What you are asked to do: Set out exactly every line of the entries below, starting at the line that holds "-1006,14 +1001,14 @@" and stopping after the line that holds "0:D], xc[:, z, LQ:LQ".

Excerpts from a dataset
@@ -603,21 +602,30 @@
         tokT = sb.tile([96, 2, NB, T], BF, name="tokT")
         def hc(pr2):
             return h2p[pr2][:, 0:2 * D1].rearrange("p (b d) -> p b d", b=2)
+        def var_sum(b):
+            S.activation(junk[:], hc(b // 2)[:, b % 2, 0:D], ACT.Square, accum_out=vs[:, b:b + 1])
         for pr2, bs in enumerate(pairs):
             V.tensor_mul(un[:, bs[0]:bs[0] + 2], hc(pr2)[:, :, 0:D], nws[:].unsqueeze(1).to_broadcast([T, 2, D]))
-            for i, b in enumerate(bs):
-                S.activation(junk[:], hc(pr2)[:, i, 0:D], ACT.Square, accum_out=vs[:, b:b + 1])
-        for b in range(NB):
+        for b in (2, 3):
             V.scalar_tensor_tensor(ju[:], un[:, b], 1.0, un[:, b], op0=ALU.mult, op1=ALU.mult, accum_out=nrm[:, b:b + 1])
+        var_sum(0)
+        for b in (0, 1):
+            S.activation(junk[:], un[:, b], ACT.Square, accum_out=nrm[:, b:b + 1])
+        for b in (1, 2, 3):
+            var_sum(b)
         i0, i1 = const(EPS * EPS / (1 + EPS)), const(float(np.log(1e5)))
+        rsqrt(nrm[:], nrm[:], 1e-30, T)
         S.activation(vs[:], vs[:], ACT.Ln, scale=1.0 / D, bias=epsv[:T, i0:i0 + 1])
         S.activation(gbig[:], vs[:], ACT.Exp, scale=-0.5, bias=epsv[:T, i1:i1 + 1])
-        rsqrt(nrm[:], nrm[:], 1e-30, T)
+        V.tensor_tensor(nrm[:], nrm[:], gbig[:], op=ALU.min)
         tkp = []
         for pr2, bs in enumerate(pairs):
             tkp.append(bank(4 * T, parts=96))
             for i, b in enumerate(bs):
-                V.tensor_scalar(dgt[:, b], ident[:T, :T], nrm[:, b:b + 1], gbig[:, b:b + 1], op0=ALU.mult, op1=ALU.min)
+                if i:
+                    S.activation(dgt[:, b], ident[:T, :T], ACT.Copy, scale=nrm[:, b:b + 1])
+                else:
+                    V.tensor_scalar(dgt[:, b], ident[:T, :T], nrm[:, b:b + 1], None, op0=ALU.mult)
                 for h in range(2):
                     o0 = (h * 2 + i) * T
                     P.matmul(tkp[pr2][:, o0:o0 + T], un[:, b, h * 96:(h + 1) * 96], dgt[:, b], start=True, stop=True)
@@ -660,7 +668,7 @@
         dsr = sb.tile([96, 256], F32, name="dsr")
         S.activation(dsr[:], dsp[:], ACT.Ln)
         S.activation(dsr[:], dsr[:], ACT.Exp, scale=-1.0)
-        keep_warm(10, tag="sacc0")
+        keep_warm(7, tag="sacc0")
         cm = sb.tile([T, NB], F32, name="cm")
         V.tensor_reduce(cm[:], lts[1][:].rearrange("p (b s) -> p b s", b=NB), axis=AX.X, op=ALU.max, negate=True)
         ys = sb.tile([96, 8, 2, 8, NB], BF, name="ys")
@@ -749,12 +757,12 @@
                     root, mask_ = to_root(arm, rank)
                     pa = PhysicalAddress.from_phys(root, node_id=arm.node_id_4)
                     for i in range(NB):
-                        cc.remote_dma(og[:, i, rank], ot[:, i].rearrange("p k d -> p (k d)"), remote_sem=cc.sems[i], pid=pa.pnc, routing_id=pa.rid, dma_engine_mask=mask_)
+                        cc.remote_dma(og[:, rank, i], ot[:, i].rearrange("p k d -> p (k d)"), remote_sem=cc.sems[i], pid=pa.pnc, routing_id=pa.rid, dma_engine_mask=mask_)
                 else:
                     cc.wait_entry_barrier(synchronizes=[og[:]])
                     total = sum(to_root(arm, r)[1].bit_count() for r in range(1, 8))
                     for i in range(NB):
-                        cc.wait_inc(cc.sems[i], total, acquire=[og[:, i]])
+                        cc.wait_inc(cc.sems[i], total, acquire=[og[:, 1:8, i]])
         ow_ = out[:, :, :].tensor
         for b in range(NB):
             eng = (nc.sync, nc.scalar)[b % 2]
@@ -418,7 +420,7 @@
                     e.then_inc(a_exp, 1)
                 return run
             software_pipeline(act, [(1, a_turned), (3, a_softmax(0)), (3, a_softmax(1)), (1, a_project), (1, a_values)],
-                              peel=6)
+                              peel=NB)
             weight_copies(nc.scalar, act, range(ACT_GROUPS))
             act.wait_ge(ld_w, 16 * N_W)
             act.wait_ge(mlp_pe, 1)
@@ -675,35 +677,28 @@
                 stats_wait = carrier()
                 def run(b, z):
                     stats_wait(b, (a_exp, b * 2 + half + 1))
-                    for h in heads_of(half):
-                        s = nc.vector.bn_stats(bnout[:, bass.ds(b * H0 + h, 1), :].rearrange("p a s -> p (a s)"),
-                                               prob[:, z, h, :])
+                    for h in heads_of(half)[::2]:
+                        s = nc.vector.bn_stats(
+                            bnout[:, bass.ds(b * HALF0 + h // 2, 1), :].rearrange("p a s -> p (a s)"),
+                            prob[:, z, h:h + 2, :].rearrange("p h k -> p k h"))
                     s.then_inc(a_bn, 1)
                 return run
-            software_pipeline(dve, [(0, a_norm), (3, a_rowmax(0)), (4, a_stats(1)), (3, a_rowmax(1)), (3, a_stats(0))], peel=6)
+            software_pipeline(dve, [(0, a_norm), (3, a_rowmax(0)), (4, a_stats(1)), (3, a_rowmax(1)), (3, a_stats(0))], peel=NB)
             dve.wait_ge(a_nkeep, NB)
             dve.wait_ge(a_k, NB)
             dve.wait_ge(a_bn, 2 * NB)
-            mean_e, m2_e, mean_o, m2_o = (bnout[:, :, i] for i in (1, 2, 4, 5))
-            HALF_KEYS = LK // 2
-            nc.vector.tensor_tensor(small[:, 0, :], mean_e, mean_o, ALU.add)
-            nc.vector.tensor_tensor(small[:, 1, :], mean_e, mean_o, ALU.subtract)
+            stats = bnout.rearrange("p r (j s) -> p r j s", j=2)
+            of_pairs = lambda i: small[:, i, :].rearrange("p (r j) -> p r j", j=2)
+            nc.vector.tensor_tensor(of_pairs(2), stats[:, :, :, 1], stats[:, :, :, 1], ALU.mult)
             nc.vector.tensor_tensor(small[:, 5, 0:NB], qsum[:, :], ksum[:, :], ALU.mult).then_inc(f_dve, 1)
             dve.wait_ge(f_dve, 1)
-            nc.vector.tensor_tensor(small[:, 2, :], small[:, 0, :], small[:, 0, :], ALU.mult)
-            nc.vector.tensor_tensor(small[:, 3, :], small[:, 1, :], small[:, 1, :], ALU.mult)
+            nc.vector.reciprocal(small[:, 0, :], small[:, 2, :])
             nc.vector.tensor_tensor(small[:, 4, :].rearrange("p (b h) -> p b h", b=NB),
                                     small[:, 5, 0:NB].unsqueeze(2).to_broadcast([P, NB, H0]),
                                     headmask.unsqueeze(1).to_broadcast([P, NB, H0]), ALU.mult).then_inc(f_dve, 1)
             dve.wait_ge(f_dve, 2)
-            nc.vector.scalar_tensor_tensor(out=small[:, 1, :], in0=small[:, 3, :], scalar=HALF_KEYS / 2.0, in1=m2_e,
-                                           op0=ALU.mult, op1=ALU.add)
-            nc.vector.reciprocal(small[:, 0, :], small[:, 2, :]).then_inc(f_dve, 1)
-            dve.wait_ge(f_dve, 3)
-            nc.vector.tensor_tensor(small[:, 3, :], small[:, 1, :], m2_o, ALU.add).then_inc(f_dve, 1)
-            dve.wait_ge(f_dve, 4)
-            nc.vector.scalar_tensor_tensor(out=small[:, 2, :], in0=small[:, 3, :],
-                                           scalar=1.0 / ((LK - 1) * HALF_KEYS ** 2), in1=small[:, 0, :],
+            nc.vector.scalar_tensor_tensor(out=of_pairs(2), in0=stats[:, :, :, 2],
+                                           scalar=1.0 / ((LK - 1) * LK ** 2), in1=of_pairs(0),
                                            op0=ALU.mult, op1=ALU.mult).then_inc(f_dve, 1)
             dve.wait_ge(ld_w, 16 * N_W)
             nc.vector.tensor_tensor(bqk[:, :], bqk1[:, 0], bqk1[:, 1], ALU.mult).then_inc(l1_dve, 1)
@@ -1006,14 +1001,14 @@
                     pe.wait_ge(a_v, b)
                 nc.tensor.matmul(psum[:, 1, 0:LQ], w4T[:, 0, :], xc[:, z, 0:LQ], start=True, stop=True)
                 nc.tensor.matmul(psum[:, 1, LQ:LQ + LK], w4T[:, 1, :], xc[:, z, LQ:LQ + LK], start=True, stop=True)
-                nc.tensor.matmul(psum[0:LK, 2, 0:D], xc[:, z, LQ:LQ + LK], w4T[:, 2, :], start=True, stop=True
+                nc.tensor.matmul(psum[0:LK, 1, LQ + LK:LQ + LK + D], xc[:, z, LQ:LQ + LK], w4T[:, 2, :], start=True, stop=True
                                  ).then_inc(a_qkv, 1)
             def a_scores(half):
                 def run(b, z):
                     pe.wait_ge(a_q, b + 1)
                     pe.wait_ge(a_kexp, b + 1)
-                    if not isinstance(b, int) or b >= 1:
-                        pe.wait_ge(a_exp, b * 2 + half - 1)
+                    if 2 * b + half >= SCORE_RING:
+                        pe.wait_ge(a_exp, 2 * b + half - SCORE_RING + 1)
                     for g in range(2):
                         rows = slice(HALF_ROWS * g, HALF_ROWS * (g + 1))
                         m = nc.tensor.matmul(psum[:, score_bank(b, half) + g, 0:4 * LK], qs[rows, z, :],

Result of the task:
@@ -1006,14 +1001,14 @@
                     pe.wait_ge(a_v, b)
                 nc.tensor.matmul(psum[:, 1, 0:LQ], w4T[:, 0, :], xc[:, z, 0:LQ], start=True, stop=True)
                 nc.tensor.matmul(psum[:, 1, LQ:LQ + LK], w4T[:, 1, :], xc[:, z, LQ:LQ + LK], start=True, stop=True)
-                nc.tensor.matmul(psum[0:LK, 2, 0:D], xc[:, z, LQ:LQ + LK], w4T[:, 2, :], start=True, stop=True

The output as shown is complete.